Juicio del 'caso mascarillas'

El fiscal jefe de Anticorrupción dice que es "posible" la atenuante "muy cualificada" para Aldama

Captura de la señal del Tribunal Supremo en la que aparecen el fiscal Alejandro Luzón Cánovas (i) y el abogado del PP, Alberto Durán (d), durante el juicio contra el exministro José Luis Ábalos.

El juicio del llamado caso mascarillas, por el que se sientan en el banquillo del Tribunal Supremo el exministro José Luis Ábalos, su exasesor Koldo García y el empresario Víctor de Aldama, ha entrado este miércoles en su fase final con la prueba documental y los informes de las partes. El encargado de dar el pistoletazo de salida a esta sesión, en la que se espera que el juicio quede visto para sentencia, ha sido el jefe de Anticorrupción, Alejandro Luzón. En una extensa exposición, el fiscal ha valorado, entre otras cosas, la colaboración de Aldama en la investigación, si bien ha rechazado alguna de sus afirmaciones durante el juicio –"No era el número uno el presidente del Gobierno–. Tanto, que ha llegado a decir que sería "posible" apreciar en este caso la atenuante "muy cualificada", que implicaría una rebaja de pena mayor que la que Anticorrupción, es decir, él mismo, solicita en su escrito final de conclusiones.
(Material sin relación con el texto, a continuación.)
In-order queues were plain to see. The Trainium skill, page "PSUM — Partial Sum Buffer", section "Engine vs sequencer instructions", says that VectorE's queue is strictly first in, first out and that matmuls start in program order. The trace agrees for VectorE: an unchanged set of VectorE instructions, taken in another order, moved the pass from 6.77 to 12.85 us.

Durante más de una hora, Luzón ha ido poniendo sobre la mesa del tribunal todos los elementos que, a su juicio, acorralan a los acusados, apuntalando así la existencia de esa "verdadera organización criminal" de la que formaban parte no solo el trío sentado en el Supremo, sino también otras personas que orbitaban a su alrededor, que se encuentran investigados en la Audiencia Nacional y que han comparecido a lo largo del juicio. "Faltan varios actores con distinto grado de participación. La Sala debe valorar sus declaraciones y, sobre todo, sus silencios", ha lanzado el fiscal jefe de Anticorrupción, quien ha restado importancia a la "estructura jerárquica" de la misma: "No es una nota esencial de la organización criminal".
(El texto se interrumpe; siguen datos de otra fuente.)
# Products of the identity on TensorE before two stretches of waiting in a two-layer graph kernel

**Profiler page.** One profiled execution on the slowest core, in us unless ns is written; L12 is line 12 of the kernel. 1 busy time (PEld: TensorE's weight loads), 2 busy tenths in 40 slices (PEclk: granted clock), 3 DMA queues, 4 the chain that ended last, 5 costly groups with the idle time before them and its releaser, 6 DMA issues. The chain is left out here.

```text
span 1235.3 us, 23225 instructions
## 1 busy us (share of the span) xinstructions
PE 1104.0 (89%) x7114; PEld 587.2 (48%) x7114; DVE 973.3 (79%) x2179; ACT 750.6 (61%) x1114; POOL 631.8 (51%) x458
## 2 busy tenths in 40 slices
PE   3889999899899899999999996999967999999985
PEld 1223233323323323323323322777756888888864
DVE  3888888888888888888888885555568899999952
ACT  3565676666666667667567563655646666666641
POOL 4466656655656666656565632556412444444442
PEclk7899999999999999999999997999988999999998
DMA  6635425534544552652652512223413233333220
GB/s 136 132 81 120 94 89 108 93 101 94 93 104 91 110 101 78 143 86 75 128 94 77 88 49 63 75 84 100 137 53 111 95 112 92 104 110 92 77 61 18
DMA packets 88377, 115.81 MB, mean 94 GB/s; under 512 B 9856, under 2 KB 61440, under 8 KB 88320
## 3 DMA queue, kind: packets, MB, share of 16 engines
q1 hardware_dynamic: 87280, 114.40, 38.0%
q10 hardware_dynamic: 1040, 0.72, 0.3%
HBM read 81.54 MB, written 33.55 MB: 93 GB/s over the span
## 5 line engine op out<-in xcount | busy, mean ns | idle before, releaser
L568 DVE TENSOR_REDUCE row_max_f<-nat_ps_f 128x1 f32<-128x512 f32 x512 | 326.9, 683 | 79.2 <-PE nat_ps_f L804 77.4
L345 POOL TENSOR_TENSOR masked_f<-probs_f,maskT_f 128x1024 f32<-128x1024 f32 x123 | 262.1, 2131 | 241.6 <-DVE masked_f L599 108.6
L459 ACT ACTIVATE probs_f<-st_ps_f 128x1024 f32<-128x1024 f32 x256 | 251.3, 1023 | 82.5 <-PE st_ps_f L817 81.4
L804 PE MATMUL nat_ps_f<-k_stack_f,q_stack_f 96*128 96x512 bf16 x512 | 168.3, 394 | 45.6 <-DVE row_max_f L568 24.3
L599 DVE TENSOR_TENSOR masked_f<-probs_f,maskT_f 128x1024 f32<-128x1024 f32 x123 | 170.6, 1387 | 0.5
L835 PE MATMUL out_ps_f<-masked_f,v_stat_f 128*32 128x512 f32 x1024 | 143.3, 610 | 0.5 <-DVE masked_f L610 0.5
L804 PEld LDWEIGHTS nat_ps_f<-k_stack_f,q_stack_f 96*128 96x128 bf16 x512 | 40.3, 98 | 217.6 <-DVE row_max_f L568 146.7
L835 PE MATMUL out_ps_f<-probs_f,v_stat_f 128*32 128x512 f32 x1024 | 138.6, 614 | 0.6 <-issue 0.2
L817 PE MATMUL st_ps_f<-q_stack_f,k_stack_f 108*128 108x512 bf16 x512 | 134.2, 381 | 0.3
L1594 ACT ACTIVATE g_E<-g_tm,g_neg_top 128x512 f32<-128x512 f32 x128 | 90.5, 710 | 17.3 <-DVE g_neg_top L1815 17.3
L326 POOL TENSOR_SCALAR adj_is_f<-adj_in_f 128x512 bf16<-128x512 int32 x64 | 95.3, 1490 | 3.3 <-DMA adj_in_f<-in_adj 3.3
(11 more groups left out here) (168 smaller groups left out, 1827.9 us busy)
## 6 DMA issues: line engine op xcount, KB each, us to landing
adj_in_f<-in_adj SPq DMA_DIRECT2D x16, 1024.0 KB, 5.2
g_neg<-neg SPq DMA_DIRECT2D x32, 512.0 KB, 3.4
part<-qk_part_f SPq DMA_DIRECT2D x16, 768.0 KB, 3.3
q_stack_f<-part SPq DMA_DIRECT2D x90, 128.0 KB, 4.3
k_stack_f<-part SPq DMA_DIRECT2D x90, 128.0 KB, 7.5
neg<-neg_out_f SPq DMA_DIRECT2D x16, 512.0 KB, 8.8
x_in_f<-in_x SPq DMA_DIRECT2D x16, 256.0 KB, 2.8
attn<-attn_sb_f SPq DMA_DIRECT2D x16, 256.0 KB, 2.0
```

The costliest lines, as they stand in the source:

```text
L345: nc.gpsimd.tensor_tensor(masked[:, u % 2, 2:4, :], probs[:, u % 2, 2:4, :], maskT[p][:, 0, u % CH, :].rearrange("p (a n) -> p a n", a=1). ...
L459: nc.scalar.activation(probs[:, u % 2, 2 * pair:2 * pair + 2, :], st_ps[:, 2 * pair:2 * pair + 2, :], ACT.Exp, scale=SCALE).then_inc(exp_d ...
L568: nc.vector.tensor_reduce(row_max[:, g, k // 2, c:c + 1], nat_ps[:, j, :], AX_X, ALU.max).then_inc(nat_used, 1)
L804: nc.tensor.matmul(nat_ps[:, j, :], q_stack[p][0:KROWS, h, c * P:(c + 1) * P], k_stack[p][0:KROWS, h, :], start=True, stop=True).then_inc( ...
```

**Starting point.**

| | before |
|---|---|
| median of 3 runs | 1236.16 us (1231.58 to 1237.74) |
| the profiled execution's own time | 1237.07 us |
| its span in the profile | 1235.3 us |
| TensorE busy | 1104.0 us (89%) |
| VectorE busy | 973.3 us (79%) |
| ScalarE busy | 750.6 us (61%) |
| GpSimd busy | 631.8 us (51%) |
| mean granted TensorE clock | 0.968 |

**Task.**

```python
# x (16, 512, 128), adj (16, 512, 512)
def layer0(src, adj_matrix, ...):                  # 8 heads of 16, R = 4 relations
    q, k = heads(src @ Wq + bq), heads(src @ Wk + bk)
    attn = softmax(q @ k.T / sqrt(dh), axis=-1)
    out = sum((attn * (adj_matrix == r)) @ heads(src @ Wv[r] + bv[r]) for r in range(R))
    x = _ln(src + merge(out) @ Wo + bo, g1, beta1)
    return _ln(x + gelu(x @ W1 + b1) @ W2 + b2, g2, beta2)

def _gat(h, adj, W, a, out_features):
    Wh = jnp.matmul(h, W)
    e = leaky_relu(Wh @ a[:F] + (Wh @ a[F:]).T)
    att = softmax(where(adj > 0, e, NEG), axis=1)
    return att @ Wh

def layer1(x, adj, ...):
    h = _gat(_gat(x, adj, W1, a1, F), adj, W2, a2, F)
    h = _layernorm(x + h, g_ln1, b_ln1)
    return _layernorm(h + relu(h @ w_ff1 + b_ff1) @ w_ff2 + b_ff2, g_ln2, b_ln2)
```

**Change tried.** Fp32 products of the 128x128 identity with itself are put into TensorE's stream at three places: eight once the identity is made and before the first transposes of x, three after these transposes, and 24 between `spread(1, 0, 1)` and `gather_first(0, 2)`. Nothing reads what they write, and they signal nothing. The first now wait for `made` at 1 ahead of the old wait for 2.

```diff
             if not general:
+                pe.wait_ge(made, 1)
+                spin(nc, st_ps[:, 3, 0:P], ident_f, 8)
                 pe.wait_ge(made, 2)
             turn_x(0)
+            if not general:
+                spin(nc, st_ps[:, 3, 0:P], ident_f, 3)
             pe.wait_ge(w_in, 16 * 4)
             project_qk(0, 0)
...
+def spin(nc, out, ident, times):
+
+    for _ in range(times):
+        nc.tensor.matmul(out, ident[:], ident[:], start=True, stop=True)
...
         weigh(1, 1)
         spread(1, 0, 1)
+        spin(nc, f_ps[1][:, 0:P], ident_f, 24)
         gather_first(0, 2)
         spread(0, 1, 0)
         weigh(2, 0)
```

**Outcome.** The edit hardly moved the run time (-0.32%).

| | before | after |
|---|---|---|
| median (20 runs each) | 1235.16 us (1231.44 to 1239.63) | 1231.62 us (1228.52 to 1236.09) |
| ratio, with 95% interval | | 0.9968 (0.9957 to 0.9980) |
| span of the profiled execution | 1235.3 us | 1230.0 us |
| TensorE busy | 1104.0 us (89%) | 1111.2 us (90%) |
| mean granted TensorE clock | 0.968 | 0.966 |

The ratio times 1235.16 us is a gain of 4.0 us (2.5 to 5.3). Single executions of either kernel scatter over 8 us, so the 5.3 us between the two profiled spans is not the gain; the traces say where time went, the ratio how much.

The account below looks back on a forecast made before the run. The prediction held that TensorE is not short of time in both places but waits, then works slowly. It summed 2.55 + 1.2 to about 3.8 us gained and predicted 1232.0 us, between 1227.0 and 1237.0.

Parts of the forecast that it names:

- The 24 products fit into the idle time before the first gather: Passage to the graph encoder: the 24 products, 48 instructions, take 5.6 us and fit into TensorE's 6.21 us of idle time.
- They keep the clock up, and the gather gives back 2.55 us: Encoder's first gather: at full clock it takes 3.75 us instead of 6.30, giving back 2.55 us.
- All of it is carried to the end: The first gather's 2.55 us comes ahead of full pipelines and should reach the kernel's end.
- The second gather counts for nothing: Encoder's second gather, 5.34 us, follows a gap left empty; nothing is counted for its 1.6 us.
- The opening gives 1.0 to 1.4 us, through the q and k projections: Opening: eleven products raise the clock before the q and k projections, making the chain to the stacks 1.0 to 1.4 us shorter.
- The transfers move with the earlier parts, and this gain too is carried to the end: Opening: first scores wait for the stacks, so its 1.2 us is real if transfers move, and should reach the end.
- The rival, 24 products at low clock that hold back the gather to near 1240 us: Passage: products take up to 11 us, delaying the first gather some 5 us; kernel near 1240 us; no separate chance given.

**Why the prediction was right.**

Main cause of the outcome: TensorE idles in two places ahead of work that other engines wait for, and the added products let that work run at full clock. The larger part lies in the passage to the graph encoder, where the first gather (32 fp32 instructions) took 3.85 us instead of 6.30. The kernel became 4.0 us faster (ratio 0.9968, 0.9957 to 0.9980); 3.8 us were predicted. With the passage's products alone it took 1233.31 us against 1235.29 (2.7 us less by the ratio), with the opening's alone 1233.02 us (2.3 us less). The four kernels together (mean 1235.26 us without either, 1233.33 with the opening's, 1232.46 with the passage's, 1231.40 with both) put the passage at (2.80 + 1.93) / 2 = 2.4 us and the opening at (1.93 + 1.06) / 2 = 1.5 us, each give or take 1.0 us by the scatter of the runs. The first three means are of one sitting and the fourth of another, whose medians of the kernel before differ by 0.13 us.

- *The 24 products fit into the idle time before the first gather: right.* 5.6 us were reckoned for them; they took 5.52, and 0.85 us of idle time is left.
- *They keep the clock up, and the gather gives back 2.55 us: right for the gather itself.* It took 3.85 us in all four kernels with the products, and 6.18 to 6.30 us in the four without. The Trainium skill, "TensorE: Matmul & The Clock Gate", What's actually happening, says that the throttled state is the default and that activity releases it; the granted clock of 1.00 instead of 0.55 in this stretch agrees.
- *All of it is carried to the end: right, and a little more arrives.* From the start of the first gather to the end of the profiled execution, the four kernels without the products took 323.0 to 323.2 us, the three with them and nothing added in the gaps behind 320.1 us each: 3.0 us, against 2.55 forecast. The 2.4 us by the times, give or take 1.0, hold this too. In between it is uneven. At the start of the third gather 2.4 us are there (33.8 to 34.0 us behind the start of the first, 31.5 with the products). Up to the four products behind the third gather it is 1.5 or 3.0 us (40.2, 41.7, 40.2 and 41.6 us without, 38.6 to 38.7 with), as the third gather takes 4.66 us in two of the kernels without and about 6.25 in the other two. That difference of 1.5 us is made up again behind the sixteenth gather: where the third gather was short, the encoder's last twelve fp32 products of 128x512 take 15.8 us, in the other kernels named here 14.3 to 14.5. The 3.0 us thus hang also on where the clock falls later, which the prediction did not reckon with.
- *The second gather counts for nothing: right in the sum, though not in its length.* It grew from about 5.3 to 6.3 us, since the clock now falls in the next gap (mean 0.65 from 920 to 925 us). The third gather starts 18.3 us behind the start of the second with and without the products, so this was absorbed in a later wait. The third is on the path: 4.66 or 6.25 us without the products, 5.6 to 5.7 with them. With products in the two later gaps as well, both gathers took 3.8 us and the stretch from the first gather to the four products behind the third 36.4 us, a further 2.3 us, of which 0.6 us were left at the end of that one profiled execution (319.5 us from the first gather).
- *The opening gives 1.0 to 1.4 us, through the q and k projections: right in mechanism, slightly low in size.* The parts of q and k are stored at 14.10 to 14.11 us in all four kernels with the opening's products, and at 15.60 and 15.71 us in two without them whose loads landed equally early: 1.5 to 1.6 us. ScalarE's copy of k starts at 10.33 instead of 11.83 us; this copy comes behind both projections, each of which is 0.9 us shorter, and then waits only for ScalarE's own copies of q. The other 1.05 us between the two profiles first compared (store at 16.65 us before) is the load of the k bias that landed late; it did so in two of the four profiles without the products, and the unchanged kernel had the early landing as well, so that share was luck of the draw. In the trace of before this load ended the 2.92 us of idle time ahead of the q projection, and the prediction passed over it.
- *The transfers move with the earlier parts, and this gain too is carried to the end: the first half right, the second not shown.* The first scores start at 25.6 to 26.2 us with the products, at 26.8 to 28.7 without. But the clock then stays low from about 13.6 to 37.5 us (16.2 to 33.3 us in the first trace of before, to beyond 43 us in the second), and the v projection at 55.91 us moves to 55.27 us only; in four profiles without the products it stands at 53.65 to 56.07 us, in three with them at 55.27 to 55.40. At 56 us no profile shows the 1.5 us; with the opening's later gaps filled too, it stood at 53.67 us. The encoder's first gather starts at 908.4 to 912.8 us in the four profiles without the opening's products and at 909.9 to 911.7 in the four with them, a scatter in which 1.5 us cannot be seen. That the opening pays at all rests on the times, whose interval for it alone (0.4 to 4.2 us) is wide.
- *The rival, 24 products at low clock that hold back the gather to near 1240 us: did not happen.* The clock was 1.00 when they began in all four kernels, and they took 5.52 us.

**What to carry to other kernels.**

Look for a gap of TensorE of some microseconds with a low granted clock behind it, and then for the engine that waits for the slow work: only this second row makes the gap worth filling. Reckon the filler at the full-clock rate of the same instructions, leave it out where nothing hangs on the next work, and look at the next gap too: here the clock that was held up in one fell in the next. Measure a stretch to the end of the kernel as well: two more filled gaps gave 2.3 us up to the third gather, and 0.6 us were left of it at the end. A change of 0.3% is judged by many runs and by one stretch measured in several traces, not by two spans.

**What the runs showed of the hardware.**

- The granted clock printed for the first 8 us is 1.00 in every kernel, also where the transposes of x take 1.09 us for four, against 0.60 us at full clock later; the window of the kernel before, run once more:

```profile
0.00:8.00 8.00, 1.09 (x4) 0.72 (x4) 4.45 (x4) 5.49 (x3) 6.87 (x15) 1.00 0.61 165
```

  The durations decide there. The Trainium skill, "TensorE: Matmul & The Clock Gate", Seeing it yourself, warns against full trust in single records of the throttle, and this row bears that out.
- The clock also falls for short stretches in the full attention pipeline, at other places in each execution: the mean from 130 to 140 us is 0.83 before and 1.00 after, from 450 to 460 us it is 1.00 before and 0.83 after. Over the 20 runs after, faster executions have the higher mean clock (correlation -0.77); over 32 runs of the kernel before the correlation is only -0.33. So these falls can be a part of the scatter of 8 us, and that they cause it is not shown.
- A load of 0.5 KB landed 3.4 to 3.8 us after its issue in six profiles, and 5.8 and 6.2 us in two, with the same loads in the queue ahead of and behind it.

Esta referencia a la estructura jerárquica tiene mucho que ver con la declaración que hizo durante el juicio el jefe de Delitos Económicos de la Unidad Central Operativa (UCO) de la Guardia Civil. El teniente coronel Antonio Balas vino a colocar en la cúspide de la pirámide al empresario, si bien también dejó claro que sin Ábalos nada habría sido posible: "El que paga manda, y el que paga es Aldama". Luzón, sin embargo, ha señalado que el empresario "no" ha intervenido en "algunos de los delitos" de los que están acusados Ábalos y García, lo que explica a su vez la diferencia de penas solicitadas. "No se trata de establecer un uno, dos o tres. Desde luego, no era el número uno el presidente del Gobierno, como con notable desahogo le atribuye Aldama", ha querido dejar claro el jefe de Anticorrupción.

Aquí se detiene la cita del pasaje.